Influence of A on f′(η).

Figure 4:

Influence of A on θ(η).

Figure 5:

Influence of A on ϕ(η).

Figure 6:

Influence of λ on f′(η).

Figure 7:

Influence of λ on θ(η).

Figure 8:

Influence of λ on ϕ(η).

Figure 9:

Influence of Bi₁ on θ(η) and θ′(η)

Figure 10:

Influence of Bi₂ on ϕ(η) and ϕ′(η).

Figure 11:

Influences of Du and sron θ (η).

Figure 12:

Influences of Du and Sr on ϕ(η).

Figure 13:

Influence of Ec on θ(η).

Figure 14:

Influence of Sc on ϕ(η).

Tables 2 analyses the variations of different physical parameters with the local Nusselt number. The local Nusselt number increases with an increase in Pr, R, and Bi₁. A slight variation in the local Nusselt number is noticed by increasing the values of the Soret number Sr. It is observed that an increase in A, λ, Bi₂, Ec, Du, and Sc leads to a decrease in the heat transfer rate at the surface. Table 3 presents the numerical values of the local Sherwood number for different values of physical parameters. It is observed that the mass transfer coefficient in terms of the local Sherwood number increases with an increase in Sc, Du, and Bi₂, while an increase in A, λ, Sr, and Bi₁ leads to a decrease in the value of the local Sherwood number. Table 4 shows the effects of various parameters on the skin friction coefficient. The skin friction coefficient is negative for all physical parameters. Physically, negative values of the skin friction coefficient means that the surface exerts a drag force on the fluid. The magnitude of the skin friction coefficient is increased by increasing the values of A and λ. Table 5 depicts the comparison of the skin friction coefficient from the previous study. From this table we found excellent argument.

6 Conclusions

Salient features of convective heat and mass transfer in the flow of Williamson fluid over an unsteady stretching sheet are investigated in the presence of Soret and Dufour effects. The main outcomes of the present attempt can be mentioned as follows.

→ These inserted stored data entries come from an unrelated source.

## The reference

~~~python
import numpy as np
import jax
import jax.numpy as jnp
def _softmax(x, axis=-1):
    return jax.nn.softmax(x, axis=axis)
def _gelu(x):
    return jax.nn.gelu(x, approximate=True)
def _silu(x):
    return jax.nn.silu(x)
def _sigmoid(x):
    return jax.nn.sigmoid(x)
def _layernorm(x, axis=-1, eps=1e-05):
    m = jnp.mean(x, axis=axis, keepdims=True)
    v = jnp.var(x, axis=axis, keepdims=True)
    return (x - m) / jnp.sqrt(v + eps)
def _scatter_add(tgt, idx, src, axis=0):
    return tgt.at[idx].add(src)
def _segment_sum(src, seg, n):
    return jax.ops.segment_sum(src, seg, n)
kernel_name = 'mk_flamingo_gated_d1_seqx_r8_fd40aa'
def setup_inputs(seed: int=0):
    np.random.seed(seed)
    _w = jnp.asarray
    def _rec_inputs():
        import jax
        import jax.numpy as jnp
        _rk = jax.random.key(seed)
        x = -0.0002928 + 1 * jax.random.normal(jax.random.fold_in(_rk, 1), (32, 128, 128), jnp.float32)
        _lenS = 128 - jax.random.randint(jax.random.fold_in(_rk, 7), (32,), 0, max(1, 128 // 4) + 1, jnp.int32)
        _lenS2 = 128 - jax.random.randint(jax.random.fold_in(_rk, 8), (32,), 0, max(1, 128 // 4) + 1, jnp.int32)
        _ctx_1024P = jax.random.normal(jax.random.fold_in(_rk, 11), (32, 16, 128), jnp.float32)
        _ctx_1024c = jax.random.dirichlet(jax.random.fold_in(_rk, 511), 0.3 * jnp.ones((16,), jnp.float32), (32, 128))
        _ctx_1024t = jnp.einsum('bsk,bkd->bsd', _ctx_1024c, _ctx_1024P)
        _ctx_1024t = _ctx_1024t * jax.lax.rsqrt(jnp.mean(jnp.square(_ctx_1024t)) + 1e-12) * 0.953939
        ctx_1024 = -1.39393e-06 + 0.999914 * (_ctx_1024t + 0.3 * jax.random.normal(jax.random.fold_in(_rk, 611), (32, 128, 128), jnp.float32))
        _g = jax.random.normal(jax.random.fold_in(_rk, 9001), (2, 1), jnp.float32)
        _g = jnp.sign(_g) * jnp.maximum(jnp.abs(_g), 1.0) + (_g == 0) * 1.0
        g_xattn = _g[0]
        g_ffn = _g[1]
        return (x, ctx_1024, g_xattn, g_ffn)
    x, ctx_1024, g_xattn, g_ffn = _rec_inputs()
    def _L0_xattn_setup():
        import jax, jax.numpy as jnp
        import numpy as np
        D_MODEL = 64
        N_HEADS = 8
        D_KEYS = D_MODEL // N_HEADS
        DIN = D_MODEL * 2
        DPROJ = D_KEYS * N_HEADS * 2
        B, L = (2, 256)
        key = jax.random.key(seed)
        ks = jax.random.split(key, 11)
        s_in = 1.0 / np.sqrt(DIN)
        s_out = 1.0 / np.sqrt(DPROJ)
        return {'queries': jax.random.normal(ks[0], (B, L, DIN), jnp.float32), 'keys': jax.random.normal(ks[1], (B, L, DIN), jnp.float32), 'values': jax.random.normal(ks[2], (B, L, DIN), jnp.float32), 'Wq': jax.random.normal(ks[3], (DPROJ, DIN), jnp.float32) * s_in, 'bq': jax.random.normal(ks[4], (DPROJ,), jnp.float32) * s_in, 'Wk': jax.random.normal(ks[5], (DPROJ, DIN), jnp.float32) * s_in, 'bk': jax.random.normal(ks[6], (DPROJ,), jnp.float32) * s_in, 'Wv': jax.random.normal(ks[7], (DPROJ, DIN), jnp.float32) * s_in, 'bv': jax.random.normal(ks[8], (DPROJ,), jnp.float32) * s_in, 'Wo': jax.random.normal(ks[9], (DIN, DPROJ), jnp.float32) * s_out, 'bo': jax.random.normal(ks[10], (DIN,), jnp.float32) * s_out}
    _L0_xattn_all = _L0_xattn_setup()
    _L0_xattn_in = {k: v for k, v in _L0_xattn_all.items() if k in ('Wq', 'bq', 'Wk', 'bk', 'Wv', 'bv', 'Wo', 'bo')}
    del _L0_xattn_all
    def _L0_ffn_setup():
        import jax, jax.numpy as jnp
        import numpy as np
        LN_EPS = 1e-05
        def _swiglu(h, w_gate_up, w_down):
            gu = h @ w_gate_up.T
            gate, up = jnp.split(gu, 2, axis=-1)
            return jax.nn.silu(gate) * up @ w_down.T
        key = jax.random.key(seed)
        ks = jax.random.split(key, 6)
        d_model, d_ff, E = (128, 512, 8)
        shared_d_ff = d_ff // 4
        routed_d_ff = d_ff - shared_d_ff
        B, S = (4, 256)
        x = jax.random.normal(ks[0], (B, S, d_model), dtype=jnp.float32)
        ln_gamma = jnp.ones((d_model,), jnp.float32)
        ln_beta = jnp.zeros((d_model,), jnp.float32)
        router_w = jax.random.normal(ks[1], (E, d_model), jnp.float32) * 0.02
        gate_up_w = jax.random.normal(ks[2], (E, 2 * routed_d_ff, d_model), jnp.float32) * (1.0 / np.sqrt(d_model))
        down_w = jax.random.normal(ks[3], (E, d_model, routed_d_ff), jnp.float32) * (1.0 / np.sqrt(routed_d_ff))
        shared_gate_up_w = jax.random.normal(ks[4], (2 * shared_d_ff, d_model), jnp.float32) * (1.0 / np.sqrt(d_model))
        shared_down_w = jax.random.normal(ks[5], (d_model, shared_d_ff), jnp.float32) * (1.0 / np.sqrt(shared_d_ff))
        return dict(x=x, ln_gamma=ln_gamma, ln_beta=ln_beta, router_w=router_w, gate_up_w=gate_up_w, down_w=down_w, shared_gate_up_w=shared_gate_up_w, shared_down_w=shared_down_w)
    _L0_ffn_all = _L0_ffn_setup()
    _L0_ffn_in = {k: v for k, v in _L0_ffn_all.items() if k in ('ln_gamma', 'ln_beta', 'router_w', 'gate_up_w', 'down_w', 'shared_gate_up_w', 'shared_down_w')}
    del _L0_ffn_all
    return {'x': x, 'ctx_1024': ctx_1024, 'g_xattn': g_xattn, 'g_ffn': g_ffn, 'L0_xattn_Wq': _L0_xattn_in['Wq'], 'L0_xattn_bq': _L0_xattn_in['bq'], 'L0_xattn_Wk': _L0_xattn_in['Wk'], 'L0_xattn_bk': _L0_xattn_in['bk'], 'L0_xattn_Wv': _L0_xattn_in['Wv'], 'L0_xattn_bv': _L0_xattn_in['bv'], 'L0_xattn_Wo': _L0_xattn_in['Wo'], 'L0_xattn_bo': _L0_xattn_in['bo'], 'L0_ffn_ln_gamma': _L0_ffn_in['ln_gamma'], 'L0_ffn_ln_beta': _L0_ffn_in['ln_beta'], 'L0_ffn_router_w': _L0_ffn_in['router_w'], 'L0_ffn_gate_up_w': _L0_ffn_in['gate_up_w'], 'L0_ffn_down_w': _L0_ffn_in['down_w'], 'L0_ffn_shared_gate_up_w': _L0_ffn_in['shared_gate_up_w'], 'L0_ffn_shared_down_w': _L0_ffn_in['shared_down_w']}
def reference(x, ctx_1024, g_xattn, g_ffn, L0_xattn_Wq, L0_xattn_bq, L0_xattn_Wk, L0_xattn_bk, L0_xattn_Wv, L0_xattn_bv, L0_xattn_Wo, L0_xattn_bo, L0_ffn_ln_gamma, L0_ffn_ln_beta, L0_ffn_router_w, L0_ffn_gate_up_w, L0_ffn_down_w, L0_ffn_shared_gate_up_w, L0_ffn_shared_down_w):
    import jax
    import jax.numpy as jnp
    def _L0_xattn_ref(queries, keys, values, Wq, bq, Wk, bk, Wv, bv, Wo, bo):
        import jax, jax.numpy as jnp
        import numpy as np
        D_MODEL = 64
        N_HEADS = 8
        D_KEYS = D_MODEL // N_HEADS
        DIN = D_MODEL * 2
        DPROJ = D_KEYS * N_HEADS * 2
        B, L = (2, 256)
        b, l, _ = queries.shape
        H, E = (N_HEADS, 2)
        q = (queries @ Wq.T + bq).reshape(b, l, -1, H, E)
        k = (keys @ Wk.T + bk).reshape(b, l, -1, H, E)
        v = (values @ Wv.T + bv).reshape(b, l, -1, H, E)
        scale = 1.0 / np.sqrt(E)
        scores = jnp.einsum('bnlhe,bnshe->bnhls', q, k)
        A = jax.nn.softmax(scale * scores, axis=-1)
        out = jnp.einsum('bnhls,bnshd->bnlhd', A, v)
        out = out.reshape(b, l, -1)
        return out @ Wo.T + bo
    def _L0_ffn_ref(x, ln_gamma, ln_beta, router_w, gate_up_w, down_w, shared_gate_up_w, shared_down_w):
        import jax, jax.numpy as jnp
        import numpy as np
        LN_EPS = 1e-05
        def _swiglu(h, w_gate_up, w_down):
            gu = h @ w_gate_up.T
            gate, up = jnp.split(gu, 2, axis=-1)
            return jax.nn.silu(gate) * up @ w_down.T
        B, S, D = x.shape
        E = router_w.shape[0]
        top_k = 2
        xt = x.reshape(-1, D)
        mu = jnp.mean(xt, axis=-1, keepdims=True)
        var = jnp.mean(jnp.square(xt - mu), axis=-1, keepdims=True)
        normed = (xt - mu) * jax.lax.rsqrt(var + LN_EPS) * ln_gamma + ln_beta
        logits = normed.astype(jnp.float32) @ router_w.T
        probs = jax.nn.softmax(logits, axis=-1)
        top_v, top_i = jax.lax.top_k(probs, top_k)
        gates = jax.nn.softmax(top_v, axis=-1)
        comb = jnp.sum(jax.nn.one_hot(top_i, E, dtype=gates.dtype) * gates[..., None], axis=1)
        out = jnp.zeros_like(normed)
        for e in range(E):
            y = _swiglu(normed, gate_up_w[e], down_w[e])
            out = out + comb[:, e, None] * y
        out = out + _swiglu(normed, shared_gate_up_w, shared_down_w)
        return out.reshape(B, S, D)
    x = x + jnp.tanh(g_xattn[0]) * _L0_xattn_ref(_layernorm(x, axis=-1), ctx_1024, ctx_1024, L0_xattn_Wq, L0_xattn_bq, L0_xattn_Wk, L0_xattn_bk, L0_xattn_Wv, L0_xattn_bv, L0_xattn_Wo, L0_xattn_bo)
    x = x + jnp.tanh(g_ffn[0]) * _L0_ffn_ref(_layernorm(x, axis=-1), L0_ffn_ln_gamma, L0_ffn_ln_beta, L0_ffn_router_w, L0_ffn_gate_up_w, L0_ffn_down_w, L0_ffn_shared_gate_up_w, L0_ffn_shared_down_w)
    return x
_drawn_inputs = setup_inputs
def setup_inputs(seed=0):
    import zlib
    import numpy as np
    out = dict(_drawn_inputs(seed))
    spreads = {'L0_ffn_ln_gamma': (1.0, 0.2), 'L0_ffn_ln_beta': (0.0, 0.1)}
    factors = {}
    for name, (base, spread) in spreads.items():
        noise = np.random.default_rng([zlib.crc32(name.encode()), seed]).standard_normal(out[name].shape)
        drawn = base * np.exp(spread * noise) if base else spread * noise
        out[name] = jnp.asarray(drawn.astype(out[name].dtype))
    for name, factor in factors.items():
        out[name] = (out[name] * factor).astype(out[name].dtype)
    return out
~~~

• The velocity field f′(η) and momentum boundary layer thickness are decreasing functions of A and λ.

• The behaviours of concentration and temperature fields corresponding to A and λ are qualitatively similar.

• The influences of the radiation parameter R and Eckert number Ec on the temperature field are reverse to that of Pr.

• The effects of Soret and Dufour numbers on the temperature and concentration fields are quite opposite.

• The Prandtl number Pr and Eckert number Ec have dual behaviour on the concentration field.

• Concentration field decays most rapidly for larger values of the Schmidt number Sc.

• Effects of thermal and concentration Biot numbers on the temperature and concentration fields are qualitatively similar.